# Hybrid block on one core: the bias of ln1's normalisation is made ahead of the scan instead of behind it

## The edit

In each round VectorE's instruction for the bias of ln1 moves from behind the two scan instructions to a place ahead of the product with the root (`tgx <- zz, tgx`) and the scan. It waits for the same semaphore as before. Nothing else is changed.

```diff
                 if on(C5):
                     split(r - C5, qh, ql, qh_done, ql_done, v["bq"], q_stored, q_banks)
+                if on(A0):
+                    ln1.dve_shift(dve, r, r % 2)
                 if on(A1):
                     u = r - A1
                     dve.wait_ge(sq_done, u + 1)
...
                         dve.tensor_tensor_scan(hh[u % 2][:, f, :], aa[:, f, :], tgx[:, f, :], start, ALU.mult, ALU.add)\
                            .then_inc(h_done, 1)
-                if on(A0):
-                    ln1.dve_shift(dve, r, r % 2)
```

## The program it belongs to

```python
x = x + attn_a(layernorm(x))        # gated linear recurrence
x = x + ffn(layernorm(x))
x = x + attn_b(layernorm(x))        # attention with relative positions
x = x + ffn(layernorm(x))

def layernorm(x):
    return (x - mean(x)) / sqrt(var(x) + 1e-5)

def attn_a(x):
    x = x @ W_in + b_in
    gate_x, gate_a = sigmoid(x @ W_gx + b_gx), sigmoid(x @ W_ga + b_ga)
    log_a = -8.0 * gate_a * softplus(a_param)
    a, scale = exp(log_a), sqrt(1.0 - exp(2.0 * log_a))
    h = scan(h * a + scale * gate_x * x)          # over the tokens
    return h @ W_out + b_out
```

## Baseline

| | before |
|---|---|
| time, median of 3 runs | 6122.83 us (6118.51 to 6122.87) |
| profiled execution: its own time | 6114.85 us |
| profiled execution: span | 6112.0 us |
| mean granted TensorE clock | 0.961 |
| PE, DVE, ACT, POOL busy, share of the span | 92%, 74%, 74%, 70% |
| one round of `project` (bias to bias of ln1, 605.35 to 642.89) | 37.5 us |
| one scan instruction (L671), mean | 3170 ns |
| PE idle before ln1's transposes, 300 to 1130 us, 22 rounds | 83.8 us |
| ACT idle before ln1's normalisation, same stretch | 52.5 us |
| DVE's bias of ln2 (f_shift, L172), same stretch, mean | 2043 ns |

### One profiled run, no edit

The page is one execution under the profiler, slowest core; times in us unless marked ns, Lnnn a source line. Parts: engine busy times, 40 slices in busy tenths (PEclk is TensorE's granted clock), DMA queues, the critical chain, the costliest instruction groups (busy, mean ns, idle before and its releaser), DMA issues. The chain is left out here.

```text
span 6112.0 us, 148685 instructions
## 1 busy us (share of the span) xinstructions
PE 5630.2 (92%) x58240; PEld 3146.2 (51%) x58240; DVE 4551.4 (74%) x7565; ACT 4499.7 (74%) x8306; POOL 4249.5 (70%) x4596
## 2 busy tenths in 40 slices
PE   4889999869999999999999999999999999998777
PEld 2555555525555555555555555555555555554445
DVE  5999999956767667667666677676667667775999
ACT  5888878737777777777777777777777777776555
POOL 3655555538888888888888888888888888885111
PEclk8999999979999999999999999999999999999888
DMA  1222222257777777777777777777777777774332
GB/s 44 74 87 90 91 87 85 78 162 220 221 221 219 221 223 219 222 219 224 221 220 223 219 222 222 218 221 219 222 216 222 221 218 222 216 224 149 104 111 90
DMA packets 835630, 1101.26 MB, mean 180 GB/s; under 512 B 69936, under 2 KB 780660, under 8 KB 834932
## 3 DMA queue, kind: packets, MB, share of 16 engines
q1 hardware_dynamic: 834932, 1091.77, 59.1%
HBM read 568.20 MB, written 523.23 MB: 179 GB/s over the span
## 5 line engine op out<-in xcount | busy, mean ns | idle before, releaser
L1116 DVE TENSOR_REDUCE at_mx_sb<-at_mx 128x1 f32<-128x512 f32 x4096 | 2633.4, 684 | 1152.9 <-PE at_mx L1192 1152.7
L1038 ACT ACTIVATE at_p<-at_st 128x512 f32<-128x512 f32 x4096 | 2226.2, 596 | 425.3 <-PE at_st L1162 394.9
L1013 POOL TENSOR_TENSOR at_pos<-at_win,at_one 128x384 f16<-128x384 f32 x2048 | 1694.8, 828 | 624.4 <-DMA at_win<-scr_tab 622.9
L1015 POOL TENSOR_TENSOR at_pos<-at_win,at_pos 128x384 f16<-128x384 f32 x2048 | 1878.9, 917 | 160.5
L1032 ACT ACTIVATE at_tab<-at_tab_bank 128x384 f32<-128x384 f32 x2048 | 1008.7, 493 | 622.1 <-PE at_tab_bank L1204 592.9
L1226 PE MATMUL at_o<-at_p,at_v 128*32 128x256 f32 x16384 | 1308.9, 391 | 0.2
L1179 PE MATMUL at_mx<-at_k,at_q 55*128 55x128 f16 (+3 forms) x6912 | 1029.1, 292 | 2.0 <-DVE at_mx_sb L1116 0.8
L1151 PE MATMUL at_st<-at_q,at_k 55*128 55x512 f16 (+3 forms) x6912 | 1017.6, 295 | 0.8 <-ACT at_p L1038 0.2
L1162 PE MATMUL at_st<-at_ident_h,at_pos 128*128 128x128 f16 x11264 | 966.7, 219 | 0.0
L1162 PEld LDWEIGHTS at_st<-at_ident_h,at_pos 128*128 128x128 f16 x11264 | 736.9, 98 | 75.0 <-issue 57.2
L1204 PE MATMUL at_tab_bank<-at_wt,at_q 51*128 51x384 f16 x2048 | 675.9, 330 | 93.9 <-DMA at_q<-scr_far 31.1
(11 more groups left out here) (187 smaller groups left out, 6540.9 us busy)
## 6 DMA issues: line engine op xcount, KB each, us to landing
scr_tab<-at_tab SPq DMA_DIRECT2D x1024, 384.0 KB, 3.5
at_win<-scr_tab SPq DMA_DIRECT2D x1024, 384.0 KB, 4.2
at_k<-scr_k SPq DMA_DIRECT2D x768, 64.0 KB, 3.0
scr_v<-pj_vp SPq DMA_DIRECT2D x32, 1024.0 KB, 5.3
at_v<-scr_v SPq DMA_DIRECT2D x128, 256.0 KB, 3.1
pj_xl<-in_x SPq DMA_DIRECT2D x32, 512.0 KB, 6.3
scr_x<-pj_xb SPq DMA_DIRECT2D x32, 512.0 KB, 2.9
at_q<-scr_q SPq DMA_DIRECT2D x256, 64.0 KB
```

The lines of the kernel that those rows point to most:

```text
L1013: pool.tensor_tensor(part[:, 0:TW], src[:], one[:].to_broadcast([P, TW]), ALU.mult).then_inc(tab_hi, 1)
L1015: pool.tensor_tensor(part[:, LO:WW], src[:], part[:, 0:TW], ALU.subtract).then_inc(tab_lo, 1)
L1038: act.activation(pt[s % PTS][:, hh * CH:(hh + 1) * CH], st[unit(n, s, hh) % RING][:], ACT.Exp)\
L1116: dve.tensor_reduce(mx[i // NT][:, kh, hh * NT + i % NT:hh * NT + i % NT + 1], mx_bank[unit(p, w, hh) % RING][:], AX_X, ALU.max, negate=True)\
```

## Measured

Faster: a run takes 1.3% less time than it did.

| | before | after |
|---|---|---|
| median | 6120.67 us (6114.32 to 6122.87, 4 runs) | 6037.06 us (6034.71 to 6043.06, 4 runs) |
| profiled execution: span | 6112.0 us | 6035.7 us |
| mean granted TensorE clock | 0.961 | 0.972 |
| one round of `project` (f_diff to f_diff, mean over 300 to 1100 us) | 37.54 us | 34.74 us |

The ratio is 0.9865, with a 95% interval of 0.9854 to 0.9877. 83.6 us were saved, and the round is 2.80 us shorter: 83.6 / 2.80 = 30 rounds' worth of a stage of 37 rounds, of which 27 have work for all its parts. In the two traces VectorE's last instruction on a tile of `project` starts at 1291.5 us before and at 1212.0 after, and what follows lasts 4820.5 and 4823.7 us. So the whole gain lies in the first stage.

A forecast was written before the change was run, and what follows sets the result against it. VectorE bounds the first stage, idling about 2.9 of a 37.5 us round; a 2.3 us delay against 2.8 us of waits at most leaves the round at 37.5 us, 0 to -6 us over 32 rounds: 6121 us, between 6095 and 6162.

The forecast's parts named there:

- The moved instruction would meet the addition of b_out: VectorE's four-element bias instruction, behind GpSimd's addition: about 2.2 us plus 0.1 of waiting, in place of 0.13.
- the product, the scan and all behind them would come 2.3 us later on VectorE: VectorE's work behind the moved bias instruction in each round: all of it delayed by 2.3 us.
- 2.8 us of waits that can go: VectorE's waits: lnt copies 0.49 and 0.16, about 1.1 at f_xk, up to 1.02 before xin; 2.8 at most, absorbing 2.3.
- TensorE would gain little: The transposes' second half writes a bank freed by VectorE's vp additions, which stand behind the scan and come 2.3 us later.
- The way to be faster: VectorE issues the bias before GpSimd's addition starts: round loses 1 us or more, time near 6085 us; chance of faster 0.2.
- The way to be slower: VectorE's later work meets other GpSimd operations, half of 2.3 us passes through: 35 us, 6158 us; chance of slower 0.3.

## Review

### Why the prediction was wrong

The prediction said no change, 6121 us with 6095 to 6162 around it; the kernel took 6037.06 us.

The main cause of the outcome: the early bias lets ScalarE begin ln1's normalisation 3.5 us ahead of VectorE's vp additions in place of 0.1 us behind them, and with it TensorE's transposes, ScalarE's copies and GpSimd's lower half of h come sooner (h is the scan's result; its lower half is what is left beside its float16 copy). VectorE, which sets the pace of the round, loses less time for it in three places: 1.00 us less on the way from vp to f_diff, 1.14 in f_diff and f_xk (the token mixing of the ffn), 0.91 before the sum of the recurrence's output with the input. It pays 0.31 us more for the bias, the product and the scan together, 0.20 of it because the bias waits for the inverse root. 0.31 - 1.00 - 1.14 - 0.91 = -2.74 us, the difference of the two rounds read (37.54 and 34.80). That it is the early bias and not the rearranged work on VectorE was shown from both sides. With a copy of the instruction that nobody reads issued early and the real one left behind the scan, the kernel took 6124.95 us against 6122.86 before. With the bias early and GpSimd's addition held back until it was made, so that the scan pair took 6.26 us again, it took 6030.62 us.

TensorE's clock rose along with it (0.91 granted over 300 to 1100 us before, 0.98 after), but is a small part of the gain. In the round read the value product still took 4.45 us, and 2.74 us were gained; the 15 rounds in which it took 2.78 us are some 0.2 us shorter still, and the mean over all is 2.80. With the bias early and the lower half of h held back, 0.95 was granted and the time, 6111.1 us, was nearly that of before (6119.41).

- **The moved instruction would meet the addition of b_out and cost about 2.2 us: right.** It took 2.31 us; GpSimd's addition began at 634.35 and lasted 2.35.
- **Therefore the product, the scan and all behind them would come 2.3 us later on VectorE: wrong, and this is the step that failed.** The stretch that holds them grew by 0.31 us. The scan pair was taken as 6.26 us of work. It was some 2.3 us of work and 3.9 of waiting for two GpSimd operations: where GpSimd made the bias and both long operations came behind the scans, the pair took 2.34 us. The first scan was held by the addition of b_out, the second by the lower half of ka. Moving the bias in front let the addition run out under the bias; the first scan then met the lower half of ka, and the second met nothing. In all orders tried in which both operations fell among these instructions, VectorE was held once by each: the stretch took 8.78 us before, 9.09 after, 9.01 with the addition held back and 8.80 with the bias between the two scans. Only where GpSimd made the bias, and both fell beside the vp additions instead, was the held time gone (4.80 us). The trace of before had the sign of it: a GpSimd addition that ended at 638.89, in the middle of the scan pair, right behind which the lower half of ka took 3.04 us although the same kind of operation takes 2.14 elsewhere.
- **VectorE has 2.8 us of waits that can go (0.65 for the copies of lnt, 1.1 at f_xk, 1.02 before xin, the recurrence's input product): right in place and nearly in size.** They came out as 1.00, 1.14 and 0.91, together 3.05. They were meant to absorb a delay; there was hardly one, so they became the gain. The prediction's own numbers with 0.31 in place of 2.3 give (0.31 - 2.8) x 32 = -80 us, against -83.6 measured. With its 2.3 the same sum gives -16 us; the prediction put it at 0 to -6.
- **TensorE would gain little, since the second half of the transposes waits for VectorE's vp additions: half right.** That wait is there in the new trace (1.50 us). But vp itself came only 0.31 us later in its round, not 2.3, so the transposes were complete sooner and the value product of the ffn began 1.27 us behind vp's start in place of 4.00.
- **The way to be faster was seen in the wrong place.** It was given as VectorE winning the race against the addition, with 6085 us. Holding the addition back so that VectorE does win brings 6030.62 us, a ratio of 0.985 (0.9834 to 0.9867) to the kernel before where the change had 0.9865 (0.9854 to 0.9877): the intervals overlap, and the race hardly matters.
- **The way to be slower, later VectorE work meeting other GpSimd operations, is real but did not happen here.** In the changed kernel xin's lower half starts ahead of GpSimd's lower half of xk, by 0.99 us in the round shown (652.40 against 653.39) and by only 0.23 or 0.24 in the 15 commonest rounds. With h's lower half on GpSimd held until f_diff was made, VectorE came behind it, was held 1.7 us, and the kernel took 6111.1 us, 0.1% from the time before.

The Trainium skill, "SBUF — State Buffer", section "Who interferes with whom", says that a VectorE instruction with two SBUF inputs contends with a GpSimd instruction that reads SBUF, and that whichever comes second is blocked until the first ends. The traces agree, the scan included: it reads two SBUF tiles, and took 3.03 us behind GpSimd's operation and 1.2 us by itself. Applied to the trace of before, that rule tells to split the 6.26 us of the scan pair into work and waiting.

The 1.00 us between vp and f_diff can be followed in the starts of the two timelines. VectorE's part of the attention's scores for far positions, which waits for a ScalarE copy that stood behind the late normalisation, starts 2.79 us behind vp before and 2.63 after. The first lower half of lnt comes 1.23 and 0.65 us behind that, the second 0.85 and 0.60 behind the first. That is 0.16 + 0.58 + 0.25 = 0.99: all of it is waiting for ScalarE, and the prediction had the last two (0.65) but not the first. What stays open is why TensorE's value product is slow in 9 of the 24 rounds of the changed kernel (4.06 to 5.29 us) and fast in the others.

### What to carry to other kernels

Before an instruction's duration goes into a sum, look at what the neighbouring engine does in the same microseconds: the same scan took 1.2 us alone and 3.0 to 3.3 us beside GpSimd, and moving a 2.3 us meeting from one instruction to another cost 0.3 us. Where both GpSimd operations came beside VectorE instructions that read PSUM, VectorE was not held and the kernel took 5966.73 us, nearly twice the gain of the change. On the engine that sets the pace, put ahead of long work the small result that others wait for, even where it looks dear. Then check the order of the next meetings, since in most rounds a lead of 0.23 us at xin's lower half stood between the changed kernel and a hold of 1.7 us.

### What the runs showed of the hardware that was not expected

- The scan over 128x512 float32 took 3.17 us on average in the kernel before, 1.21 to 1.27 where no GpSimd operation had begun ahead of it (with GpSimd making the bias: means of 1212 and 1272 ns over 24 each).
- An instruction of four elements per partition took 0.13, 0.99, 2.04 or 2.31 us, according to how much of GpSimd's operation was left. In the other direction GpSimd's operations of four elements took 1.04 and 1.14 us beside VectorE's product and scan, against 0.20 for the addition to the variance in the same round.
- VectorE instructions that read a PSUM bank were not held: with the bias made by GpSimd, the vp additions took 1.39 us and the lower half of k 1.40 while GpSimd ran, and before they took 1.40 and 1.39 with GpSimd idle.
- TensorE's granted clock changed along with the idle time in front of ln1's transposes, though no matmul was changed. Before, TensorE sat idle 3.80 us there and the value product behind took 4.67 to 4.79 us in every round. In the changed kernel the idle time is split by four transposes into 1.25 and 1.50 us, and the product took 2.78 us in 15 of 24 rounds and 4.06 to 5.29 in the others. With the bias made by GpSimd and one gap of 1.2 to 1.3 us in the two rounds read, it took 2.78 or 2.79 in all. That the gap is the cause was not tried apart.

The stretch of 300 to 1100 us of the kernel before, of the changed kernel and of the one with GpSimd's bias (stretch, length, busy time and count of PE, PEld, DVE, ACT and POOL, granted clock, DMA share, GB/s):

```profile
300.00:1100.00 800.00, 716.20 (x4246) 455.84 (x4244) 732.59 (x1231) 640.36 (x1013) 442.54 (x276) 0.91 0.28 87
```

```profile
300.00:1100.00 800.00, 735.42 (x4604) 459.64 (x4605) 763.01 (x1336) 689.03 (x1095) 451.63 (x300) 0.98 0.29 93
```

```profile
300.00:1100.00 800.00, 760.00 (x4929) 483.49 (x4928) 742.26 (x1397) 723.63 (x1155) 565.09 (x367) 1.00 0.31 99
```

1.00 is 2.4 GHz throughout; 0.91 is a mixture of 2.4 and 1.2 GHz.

========

## WHAT YOU NEED TO DO:
In the entries above, please find the line with "- The scan over" and the line with "- VectorE instructions", then write out exactly those two lines and every line between them, and nothing more.

## RESPONSE TO THE EXERCISE:
- The scan over 128x512 float32 took 3.17 us on average in the kernel before, 1.21 to 1.27 where no GpSimd operation had begun ahead of it (with GpSimd making the bias: means of 1212 and 1272 ns over 24 each).
- An instruction of four elements per partition took 0.13, 0.99, 2.04 or 2.31 us, according to how much of GpSimd's operation was left. In the other direction GpSimd's operations of four elements took 1.04 and 1.14 us beside VectorE's product and scan, against 0.20 for the addition to the variance in the same round.
- VectorE instructions that read a PSUM bank were not held: with the bias made by GpSimd, the vp additions took 1.39 us and the lower half of k 1.40 while GpSimd ran, and before they took 1.40 and 1.39 with GpSimd idle.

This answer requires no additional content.